Say What?

Because I used to buy ammo from CheaperThanDirt.com by the pallet, I ended up on their “Great Customer!” mailing list, which means I get bombarded with “deals” on a daily basis. (Seriously, CTD: you guys need to update your customer purchase history algorithms.)

Anyway, I used the word deals in quotes, because I just got this offer:

Wait wait wait: fifteen bucks for a small ammo can? The ones they used to throw in if you bought a case of ammo from them? I remember gun shows where the dealers had them stacked high and were trying to sell the things for $5 a pop. Most went home with them.  Hell, I used to give the damn things away at the range once I’d emptied them — a reasonably frequent occurrence — just so I wouldn’t have to schlep them home.
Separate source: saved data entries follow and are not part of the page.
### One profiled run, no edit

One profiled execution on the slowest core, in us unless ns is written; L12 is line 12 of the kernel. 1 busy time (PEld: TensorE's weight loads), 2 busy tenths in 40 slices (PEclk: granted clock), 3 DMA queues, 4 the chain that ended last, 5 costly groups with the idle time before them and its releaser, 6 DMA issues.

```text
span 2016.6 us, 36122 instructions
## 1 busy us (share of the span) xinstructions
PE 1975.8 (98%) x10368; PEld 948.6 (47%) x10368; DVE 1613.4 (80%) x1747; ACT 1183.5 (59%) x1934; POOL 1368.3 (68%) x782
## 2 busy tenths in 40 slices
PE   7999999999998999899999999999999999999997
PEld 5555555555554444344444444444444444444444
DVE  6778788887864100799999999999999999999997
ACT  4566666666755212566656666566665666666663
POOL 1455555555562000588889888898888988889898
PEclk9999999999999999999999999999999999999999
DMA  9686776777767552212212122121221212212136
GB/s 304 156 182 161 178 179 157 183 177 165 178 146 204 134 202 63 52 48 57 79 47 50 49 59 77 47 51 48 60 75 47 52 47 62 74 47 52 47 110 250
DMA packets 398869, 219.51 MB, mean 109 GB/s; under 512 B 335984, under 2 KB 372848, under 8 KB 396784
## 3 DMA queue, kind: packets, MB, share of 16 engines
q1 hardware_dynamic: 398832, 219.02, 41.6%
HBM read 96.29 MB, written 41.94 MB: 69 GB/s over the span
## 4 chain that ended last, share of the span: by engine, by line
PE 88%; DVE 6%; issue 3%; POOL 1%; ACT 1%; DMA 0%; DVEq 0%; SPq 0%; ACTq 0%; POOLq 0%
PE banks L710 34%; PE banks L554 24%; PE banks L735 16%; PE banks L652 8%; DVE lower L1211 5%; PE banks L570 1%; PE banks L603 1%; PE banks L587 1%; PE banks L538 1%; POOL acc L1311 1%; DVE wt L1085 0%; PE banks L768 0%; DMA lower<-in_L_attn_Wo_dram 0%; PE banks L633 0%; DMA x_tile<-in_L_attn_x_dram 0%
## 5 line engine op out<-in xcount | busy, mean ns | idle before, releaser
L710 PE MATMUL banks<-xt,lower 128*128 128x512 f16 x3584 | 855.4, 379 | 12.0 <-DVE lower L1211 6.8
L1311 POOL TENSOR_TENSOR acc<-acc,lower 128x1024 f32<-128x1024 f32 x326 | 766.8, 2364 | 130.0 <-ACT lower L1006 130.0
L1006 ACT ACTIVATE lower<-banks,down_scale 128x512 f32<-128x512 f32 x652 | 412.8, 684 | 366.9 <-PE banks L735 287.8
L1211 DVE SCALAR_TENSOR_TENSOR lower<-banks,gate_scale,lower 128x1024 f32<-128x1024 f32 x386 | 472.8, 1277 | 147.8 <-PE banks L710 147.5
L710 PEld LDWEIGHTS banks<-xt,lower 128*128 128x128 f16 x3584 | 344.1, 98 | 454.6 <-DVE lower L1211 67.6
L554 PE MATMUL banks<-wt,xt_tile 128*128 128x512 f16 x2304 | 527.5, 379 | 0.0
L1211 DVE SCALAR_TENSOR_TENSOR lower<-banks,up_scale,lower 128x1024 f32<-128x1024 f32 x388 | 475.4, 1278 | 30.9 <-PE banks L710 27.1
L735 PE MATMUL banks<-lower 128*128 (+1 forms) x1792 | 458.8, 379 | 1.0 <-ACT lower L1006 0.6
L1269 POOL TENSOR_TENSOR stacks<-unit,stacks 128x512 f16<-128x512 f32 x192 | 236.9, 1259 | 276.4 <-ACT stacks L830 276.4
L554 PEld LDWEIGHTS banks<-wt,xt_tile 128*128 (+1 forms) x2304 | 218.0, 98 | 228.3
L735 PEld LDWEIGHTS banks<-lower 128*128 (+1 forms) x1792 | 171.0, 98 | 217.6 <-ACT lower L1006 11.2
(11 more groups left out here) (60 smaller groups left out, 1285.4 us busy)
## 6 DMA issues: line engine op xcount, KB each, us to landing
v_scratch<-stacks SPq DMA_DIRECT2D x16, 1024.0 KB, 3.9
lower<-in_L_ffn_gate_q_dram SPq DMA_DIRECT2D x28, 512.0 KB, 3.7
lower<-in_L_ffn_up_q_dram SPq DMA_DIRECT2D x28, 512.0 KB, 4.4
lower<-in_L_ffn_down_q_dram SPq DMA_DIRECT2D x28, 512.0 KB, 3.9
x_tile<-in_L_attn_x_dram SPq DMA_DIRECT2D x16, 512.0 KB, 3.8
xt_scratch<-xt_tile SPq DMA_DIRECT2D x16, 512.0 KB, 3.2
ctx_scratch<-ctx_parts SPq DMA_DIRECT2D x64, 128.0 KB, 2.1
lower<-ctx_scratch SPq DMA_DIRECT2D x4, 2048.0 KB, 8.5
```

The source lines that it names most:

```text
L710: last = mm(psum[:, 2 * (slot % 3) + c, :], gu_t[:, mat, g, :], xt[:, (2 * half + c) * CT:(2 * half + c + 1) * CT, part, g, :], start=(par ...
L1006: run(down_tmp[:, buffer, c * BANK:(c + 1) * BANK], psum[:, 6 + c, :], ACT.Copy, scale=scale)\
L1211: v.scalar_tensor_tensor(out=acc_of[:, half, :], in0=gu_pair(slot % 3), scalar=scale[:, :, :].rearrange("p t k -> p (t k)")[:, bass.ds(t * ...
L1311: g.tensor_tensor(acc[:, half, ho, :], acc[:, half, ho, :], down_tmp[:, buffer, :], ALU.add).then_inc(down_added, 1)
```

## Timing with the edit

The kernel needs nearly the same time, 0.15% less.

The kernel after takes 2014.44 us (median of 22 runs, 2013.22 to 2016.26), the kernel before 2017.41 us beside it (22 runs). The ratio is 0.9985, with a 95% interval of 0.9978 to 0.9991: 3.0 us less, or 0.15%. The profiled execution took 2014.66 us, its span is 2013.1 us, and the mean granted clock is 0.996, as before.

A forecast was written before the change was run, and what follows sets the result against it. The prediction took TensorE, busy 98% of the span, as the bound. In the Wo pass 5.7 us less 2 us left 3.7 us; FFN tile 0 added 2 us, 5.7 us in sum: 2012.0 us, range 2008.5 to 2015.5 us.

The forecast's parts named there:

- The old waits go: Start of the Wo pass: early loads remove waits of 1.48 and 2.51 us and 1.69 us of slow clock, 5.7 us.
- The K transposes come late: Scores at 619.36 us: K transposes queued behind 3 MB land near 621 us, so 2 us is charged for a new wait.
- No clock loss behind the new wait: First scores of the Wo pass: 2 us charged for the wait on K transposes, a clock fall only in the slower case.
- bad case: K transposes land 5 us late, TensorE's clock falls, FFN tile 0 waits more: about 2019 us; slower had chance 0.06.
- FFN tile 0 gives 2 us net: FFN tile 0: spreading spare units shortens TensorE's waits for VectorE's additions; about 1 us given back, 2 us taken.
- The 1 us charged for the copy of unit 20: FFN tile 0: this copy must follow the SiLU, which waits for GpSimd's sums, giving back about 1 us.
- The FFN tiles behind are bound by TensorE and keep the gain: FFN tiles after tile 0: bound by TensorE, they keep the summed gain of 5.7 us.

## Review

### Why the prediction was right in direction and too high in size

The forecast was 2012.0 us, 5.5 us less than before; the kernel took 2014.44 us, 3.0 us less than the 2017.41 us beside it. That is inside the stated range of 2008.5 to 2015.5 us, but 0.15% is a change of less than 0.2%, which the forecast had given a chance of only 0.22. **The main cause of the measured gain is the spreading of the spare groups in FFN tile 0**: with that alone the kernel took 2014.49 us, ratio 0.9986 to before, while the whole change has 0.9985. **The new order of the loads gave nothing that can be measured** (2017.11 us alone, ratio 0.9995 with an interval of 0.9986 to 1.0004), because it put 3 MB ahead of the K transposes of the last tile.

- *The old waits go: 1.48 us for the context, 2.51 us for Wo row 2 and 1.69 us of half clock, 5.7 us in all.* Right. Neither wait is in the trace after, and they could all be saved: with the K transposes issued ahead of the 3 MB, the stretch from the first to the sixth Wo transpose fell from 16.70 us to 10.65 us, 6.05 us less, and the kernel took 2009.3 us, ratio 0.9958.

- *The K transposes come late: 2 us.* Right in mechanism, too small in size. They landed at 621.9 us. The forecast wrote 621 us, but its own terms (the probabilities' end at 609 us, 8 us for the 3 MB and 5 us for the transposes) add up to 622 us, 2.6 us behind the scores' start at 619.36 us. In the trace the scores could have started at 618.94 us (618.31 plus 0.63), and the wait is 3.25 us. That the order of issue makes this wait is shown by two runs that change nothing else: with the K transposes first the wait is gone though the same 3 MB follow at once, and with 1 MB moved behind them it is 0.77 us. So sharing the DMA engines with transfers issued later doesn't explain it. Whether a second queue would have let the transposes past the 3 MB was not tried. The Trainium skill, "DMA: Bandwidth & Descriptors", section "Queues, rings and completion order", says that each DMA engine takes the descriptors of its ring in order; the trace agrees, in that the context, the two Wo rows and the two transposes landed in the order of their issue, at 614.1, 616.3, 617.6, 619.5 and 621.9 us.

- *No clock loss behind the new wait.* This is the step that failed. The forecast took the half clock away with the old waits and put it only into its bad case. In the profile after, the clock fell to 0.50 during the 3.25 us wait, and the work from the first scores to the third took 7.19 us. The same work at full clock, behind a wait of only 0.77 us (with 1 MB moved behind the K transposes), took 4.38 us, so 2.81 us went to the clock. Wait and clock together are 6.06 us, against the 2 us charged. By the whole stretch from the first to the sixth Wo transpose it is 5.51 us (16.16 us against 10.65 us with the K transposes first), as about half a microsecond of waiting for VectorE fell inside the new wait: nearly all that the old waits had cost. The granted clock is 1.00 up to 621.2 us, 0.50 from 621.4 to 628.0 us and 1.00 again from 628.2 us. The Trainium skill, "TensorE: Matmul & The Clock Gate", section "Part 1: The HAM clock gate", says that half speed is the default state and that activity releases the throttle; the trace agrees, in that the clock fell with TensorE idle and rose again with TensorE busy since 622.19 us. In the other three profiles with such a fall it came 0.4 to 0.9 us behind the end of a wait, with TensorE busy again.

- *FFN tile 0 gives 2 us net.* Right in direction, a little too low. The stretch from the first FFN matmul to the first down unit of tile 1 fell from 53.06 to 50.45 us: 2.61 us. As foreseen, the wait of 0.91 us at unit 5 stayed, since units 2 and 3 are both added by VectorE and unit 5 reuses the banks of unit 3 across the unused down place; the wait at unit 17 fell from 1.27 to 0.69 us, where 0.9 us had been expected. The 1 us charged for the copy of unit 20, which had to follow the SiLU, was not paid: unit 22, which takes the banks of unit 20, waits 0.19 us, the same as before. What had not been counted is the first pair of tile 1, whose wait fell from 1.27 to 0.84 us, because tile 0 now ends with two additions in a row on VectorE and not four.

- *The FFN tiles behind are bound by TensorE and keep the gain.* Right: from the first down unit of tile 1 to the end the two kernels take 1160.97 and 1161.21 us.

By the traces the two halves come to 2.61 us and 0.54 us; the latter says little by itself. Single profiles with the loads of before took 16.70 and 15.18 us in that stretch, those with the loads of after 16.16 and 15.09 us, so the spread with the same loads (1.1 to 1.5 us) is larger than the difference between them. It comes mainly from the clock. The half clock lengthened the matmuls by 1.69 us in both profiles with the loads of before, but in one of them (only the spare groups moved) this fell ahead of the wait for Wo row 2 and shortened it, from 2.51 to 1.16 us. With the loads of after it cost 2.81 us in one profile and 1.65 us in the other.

Gah. This is what happens when you disappear from polite society for a few years; you come back, and everything’s suddenly unaffordable. You never see stuff like this make it into the economists’ calculation of inflation and the rising cost of living…

5 comments

  1. The guys at CTD lost me forever after Sandy Hook – nearly immediately after it was on the news they cancelled a raft of outstanding orders and jacked their prices on nearly everything to stratospheric levels. A standard capacity pmag that sold for $14 a day previous was suddenly listed as $80.

    They’ll never get another cent from me.

    1. My comment to one of CTD’s sales people: “Dirt certainly seems to have become more expensive these days.”

    2. You are not alone. I went to the NRA show in Indy after Sandy Hook. CTD had two people at their booth. Midway had well over 50 lined up double-triple deep and blocking the aisle.

  2. Heh. At age 82, the whole world gives me sticker shock! 🙂 If TPTB are so wise and all-knowing, whatever happened to my nickel coffee? Cigars for 6, 8 and 15 cents? New cars for a couple of thousand bucks? In 1950 I gave $35 for a like-new Colt Woodsman 4″. In 1966 I bought a fairly nice house in a west Austin middle-class neighborhood for $13,500.

    I’ve always liked the opening line of Sabatini’s “Scaramouche”. For sure, the second part is spot-on.